In light of all this, it would have been difficult for any residual American military force in Iraq to stem the tide of instability and radicalism that engulfed the country, particularly after so many elements of stability in the region had been upended in the so-called Arab Spring, encouraged and fostered by Obama in keeping with the same philosophy that had guided Bush into the region. Obama also followed the Bush philosophy in declaring early in the Syrian bloodshed that Assad must go. As Simes wrote, this “gave a false encouragement to the opposition and contributed to the country’s [eventual] bloody civil war,” as well as the decision of neighboring states, particularly Turkey, to support the insurgency and thus discourage any kind of negotiated outcome.
Thus, while Obama’s policies lacked any serious degree of strategic coherence, some of his biggest mistakes resulted from his embrace of the Bush outlook that originated the current unwieldy chaos in the region.
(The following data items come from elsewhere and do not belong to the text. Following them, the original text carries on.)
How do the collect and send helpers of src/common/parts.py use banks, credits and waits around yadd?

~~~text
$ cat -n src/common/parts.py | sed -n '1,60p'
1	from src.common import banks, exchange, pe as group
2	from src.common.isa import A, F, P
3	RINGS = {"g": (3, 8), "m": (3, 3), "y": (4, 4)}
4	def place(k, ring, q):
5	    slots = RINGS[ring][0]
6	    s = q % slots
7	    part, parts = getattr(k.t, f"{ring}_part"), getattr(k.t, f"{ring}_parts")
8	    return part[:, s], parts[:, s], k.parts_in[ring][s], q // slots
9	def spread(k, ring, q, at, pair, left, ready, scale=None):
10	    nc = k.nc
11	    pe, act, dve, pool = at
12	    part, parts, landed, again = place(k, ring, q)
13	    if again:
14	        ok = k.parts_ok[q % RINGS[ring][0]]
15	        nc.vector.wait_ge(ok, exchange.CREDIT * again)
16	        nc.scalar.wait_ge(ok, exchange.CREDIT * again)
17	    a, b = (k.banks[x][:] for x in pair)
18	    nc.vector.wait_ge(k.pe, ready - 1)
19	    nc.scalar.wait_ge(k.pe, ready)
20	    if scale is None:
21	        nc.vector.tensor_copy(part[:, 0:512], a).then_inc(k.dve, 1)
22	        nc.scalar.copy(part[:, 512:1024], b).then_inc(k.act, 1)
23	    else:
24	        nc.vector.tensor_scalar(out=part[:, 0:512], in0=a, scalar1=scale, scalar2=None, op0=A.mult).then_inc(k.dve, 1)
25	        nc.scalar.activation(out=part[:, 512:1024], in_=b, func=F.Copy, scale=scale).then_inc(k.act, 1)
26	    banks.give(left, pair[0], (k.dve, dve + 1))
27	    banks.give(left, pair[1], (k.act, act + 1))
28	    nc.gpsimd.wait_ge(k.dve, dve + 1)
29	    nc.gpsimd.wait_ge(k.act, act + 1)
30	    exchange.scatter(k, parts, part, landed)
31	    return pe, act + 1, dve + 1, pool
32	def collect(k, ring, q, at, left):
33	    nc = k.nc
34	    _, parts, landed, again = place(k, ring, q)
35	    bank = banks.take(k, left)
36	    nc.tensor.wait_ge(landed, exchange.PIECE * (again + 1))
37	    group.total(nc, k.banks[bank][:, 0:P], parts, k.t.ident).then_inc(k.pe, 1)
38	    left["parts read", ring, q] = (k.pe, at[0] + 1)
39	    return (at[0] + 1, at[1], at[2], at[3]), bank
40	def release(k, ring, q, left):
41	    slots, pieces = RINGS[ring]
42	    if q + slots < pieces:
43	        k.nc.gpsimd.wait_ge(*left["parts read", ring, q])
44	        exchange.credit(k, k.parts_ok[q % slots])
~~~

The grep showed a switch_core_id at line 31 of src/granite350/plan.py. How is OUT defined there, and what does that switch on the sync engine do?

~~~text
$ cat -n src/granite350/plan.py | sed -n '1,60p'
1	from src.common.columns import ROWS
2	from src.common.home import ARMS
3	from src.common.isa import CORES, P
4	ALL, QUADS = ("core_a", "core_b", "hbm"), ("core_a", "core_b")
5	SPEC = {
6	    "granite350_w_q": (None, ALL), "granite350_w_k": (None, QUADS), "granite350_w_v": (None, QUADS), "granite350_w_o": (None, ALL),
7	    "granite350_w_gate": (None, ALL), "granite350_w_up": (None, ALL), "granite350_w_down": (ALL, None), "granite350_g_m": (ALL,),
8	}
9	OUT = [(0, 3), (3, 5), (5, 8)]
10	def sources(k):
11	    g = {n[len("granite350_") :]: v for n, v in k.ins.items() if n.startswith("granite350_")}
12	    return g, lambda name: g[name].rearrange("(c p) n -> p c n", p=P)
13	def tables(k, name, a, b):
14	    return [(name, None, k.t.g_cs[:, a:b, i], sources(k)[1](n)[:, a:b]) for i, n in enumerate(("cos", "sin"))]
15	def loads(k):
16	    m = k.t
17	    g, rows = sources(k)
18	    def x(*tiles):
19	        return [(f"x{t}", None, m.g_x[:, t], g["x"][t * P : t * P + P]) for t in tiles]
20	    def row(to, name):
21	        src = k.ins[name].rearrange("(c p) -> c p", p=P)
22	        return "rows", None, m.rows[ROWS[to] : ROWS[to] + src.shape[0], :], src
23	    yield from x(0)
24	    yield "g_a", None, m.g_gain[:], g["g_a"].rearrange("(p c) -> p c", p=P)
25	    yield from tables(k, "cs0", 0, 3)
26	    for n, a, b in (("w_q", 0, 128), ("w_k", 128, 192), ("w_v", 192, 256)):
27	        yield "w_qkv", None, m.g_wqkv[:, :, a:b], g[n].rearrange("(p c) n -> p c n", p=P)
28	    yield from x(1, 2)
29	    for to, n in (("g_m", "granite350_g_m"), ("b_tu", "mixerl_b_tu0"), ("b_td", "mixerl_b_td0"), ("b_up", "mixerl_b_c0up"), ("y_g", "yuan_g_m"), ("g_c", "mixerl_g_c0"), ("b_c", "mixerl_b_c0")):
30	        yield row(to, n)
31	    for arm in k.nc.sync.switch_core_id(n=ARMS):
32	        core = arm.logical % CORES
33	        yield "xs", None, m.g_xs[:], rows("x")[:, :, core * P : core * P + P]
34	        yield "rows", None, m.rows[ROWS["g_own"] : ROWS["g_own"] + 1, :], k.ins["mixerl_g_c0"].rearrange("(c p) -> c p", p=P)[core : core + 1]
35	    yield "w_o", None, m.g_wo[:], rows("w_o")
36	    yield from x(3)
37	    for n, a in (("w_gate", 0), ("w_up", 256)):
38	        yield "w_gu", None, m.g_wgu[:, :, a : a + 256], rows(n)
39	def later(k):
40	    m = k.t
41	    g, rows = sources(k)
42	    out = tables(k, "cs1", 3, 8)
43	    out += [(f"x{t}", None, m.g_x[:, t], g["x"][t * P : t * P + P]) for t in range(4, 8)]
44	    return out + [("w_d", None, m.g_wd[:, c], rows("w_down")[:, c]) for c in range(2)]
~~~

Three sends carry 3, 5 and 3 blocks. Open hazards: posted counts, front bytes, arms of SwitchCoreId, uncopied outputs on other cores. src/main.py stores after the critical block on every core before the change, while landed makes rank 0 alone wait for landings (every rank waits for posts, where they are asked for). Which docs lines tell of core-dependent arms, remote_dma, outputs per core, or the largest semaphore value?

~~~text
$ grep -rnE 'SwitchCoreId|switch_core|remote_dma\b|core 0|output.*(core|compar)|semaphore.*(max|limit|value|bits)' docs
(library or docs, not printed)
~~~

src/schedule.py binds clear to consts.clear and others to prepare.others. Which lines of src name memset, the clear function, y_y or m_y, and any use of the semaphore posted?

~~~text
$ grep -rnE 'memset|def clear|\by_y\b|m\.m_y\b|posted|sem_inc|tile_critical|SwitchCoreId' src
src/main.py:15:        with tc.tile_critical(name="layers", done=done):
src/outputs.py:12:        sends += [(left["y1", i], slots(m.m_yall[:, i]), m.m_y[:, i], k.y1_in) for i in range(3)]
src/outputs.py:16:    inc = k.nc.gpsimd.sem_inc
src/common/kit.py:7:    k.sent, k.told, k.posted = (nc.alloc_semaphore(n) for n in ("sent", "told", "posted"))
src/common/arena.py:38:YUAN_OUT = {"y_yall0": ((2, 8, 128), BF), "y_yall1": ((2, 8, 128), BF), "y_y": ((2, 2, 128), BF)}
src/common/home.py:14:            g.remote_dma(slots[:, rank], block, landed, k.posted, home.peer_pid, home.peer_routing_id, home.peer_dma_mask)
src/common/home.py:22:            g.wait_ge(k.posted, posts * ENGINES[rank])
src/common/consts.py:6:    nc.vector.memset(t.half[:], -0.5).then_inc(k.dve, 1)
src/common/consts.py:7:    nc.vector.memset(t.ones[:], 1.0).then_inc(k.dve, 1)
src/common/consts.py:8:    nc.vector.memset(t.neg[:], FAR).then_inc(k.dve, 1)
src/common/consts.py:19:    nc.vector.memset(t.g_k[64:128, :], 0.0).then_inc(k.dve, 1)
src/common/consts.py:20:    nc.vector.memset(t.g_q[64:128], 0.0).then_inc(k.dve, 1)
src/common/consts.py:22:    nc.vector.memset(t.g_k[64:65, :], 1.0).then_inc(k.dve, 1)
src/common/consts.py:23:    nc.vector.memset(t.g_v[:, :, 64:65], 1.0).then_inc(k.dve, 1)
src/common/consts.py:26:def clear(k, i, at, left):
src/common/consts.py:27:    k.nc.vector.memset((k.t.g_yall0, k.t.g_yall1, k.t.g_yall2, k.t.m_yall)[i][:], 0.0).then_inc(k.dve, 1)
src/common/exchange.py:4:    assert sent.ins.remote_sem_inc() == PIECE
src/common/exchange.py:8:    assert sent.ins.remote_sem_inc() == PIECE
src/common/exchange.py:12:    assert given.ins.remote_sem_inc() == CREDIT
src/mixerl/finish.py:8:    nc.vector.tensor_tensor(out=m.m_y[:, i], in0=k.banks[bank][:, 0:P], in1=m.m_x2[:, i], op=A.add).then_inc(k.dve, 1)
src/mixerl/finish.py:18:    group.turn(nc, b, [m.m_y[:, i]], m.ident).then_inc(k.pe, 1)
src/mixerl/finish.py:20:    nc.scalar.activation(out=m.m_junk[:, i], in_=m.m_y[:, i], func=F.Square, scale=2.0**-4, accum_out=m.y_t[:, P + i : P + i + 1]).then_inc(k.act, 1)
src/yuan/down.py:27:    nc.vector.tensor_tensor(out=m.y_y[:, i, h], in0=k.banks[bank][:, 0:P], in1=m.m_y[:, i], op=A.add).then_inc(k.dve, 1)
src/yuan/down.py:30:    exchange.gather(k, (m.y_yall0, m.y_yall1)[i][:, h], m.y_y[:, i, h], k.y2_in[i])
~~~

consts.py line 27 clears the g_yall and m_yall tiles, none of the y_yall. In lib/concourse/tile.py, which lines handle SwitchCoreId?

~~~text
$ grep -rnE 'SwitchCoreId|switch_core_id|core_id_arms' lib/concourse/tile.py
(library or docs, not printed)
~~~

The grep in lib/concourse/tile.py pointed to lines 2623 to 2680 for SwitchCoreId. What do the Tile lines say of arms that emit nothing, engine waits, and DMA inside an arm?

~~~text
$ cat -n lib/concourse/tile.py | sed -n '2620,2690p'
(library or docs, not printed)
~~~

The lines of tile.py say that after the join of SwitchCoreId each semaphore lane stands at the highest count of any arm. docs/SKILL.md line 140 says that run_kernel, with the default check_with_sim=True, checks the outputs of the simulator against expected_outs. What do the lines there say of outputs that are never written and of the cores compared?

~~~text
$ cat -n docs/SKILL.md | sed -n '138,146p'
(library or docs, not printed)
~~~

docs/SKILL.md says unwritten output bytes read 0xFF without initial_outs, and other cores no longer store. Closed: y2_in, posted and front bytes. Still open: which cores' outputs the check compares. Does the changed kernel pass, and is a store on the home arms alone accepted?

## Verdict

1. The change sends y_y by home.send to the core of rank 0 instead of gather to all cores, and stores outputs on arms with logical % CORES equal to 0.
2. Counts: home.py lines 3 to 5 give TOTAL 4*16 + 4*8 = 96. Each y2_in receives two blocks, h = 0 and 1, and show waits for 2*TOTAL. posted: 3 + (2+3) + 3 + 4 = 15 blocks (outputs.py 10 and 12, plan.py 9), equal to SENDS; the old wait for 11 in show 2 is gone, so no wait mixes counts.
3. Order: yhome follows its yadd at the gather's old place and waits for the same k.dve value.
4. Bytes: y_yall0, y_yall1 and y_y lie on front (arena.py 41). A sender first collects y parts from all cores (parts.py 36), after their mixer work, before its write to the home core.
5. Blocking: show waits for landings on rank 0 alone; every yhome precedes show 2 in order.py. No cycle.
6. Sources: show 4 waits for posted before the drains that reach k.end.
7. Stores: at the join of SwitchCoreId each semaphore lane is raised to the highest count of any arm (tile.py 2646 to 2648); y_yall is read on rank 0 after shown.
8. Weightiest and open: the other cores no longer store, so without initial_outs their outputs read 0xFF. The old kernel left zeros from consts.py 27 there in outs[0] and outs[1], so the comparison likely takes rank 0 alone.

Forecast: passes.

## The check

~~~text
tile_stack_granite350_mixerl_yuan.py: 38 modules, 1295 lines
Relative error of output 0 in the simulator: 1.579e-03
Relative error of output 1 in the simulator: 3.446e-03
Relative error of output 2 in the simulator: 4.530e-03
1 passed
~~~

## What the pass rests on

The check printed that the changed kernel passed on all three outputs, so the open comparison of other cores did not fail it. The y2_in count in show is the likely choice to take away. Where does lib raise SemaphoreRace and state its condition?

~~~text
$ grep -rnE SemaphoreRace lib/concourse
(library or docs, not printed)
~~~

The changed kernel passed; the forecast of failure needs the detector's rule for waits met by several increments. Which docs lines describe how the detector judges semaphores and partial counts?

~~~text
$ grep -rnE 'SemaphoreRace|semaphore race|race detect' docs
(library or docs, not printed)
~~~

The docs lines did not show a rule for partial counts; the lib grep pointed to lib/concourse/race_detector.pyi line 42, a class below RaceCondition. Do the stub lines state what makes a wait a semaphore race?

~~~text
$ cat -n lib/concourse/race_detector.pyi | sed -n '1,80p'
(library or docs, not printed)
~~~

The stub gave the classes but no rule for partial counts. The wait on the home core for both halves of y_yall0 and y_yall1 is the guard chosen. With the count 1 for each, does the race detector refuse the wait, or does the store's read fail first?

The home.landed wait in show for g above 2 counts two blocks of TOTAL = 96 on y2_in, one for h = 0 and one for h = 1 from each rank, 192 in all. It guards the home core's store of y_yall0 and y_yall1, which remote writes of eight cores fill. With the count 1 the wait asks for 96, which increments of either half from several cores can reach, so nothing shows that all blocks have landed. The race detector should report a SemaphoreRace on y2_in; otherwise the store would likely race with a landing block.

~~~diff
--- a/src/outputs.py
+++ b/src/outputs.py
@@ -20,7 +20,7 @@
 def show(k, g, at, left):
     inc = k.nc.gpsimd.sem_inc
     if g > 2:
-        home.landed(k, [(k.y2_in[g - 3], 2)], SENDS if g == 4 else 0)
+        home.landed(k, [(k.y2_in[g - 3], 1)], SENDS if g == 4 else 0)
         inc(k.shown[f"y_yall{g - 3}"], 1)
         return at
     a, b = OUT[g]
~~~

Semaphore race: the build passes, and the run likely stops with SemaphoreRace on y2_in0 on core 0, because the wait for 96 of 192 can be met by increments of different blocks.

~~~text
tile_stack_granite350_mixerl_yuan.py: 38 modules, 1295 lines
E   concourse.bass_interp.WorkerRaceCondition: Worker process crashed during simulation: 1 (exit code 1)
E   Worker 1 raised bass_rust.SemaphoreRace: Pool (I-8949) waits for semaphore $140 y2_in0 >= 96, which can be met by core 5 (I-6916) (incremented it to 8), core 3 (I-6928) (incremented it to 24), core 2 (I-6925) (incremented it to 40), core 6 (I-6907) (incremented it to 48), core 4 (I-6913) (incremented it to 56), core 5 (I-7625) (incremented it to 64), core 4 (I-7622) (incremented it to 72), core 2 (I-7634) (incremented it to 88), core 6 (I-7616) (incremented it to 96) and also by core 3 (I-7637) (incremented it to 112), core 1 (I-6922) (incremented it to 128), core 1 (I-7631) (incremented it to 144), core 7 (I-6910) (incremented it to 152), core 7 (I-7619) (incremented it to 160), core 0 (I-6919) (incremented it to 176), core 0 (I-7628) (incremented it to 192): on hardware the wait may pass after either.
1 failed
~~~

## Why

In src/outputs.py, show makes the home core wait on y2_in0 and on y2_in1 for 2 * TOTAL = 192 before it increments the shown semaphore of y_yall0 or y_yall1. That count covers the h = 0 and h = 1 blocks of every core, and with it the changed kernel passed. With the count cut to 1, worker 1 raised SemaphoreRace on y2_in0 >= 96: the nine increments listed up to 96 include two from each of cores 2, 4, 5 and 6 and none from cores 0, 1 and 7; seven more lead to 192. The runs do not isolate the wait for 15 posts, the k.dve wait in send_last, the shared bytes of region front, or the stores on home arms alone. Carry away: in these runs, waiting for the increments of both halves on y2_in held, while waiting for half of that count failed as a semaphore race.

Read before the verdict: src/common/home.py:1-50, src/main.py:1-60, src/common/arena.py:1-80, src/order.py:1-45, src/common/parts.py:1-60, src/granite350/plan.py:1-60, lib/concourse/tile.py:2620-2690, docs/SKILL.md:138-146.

In any event, in answer to the Journal’s suggestion that we should acknowledge Dick Cheney’s wisdom from the beginning, it can be said:
Cheney was wrong to support the invasion of Iraq in 2003. He was irresponsibly wrong when he assured the nation, without serious evidence, that Iraq’s Saddam Hussein possessed weapons of mass destruction. He was wrong to argue that Saddam was in alignment with Al Qaeda leaders. He was wrong when he assured the American people that U.S. forces would be greeted as liberators rather than invaders. He was wrong to think that Western-style democracy could be planted upon the soil of a culture that contains doctrinal objections to significant elements of Western-style democracy. He was wrong to miss the implications of destroying the balance of power between Iraq and Iran. He was wrong not to see the consequences of the ongoing societal chaos in Iraq that would be unleashed by the invasion.